DraftKings Facing $4.16M Lawsuit

The fantasy sports business is once again under fire. DraftKings is facing a $4.16 million lawsuit brought in the U.S. District Court for the Southern District of New York. Damages include alleged unpaid invoices and benefits that the defendant may have received through a special agreement.

The plaintiffs in the suit are Anthem Sports & Entertainment Corp. and Fantasy Sports Network Inc., the latter is a New York business, the former Toronto-based. Also involved is a Fantasy Sports Network subsidiary, RotoExperts, LLC.

The complaint, which was filed on Friday (Sept. 23), starts with a $575,000 amount in alleged unpaid invoices, which are the product of five invoices submitted to DraftKings delivered by the plaintiffs.

The story goes back a ways though, according to Forbes.

DraftKings signed a commercial deal back in June of last year, which required DraftKings to shell out $1.5 million annually for three years, with monthly terms. The defendant wanted Fantasy Sports Network to oversee and operate a New York television studio that produced and distributed DraftKings ads, which would also run on DailyRoto.

Simultaneously, according to the plaintiffs, DraftKings tried to acquire Fantasy Sports Network from Anthem Sports & Entertainment.

The initial deal included some nonbinding provisions, which later became a concern for the plaintiffs, and they subsequently requested that DraftKings tweak the original agreement.

Via text message on Aug. 25, 2015, someone from DraftKings sent: “Let’s get working in good faith.” The person who sent that was the same person who executed the above television deal on behalf of DraftKings.

Programming designed deliberately to favor DraftKings started airing in Sept. 2015. At this time, the plaintiffs were not providing advertising space on DailyRoto, and most payments began to reduce to $115,000 from $125,000.

Three invoices to DraftKings from the plaintiffs were fulfilled in full. However, after that, nothing.

Conversations between the parties continued. In fact, after four unpaid invoices were outstanding, DraftKings responded that they would be paid.

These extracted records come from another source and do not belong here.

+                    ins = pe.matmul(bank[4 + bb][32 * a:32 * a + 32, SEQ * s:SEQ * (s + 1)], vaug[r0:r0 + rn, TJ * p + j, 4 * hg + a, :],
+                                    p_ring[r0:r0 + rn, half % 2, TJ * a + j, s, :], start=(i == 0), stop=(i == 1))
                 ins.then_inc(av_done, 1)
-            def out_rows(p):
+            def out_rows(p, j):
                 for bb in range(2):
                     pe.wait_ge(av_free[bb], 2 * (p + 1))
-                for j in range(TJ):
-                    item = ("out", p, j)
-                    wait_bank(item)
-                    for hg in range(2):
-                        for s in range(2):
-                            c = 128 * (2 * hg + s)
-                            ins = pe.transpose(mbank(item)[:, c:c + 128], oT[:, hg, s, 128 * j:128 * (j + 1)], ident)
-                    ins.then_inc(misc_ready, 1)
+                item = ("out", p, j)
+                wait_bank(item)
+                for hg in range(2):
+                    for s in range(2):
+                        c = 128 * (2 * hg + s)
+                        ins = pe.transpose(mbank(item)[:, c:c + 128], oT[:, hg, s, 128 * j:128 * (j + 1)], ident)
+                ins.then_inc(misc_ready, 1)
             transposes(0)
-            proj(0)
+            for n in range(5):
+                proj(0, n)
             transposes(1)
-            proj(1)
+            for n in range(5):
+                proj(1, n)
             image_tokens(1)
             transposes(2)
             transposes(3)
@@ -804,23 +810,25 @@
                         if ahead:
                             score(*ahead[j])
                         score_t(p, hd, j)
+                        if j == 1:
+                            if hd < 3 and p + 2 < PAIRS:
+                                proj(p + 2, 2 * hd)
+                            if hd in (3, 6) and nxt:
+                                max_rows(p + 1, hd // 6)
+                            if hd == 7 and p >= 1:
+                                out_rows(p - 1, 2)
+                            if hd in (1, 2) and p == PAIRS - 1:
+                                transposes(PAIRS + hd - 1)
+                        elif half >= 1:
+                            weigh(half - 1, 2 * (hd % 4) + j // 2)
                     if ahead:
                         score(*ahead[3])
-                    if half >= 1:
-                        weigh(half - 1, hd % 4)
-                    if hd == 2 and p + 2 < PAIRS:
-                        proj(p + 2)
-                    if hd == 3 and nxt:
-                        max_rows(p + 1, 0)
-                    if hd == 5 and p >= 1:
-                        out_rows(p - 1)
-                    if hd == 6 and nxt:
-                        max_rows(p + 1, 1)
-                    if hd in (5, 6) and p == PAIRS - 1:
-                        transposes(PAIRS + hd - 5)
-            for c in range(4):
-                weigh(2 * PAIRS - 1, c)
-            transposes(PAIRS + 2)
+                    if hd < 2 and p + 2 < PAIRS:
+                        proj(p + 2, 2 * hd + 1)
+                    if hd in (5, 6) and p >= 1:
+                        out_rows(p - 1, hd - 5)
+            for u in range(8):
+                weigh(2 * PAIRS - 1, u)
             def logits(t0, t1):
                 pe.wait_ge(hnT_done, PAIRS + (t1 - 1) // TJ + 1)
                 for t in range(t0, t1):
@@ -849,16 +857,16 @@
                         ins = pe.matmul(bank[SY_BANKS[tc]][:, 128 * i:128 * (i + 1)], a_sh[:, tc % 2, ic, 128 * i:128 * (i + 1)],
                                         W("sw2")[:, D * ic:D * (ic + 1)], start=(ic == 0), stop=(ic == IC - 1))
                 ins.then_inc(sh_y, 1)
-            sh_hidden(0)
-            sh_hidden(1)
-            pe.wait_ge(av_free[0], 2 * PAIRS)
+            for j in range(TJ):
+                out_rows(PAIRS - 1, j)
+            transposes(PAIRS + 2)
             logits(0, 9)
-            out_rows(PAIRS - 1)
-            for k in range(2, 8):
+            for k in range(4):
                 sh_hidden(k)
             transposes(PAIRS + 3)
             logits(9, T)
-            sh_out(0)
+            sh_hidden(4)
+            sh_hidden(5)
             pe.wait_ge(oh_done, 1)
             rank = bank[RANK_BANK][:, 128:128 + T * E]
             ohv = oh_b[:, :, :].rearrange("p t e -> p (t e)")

But then, that same exact day, DraftKings Chief Financial Officer Janet Holian requested that the plaintiffs cease producing the programming. A few days later, Holian said no more payments would be made.

The complaint now includes the claim that the plaintiffs are entitled to damages stemming from that initial promise and deal, including the expenses incurred because of those promises.

DraftKings has not responded much, if at all:

“DraftKings has not been properly served the complaint,” said Jason Alderman of DraftKings. “If and when that happens, we will vigorously defend ourselves from these meritless allegations.”